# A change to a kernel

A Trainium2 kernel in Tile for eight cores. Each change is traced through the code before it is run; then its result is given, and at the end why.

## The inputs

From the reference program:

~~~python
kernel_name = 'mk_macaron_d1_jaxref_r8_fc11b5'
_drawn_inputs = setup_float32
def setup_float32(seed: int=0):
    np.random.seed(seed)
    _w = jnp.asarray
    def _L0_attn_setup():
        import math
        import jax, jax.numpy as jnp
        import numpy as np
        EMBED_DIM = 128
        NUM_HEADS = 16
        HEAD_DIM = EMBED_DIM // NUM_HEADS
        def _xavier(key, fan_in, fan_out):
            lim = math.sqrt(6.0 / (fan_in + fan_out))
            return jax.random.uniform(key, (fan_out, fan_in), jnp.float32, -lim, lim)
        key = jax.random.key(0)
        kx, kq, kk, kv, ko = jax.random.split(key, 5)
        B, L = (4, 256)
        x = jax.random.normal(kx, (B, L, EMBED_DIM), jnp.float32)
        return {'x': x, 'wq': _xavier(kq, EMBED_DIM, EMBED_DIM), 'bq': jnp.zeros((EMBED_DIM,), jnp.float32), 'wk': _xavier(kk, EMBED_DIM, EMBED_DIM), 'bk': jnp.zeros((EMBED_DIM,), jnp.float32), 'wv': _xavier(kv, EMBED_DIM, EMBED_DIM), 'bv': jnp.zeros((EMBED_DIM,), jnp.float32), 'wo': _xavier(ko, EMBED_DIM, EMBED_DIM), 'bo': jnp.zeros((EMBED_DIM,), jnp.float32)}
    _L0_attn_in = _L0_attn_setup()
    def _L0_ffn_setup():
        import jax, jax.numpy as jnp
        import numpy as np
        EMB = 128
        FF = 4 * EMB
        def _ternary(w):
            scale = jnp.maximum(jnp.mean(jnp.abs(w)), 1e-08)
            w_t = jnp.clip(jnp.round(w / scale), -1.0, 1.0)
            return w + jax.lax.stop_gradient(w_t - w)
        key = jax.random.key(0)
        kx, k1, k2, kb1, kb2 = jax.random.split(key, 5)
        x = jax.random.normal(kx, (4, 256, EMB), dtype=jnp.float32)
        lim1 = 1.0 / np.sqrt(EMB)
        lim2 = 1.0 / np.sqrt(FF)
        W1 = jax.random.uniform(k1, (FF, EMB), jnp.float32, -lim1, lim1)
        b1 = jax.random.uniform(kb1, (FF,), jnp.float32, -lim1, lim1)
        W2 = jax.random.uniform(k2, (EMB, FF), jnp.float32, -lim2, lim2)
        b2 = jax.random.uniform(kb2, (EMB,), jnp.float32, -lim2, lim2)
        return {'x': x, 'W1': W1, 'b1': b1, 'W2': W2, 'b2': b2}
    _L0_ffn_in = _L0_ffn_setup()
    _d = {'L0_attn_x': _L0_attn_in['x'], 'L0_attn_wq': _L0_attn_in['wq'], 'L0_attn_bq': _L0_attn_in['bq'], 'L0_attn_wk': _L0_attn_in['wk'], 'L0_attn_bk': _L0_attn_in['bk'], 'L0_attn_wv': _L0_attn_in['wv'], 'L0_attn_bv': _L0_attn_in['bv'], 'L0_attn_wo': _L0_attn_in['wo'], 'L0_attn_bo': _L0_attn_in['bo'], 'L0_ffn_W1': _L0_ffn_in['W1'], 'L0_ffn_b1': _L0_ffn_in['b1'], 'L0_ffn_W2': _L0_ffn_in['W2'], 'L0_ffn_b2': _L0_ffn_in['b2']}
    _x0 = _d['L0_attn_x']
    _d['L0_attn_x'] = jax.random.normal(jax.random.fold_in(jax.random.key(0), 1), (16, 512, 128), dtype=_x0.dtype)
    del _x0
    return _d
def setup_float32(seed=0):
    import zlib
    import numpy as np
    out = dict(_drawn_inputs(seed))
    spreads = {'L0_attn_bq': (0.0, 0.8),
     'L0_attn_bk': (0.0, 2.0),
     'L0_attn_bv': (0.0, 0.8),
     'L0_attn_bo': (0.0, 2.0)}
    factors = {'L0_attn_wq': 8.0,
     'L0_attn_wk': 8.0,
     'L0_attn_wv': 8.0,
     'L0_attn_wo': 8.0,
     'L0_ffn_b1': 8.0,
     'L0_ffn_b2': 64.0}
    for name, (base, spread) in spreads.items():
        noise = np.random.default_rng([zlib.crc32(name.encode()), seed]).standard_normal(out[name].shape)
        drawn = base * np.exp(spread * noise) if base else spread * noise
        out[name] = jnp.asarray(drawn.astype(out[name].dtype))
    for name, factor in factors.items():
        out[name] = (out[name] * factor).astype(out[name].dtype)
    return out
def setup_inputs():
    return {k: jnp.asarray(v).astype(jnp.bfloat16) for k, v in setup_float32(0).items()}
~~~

————

• **Required action**
Track down every line in the entries that includes the string "noise", and copy it.

• **Result of this exercise**
        noise = np.random.default_rng([zlib.crc32(name.encode()), seed]).standard_normal(out[name].shape)
        drawn = base * np.exp(spread * noise) if base else spread * noise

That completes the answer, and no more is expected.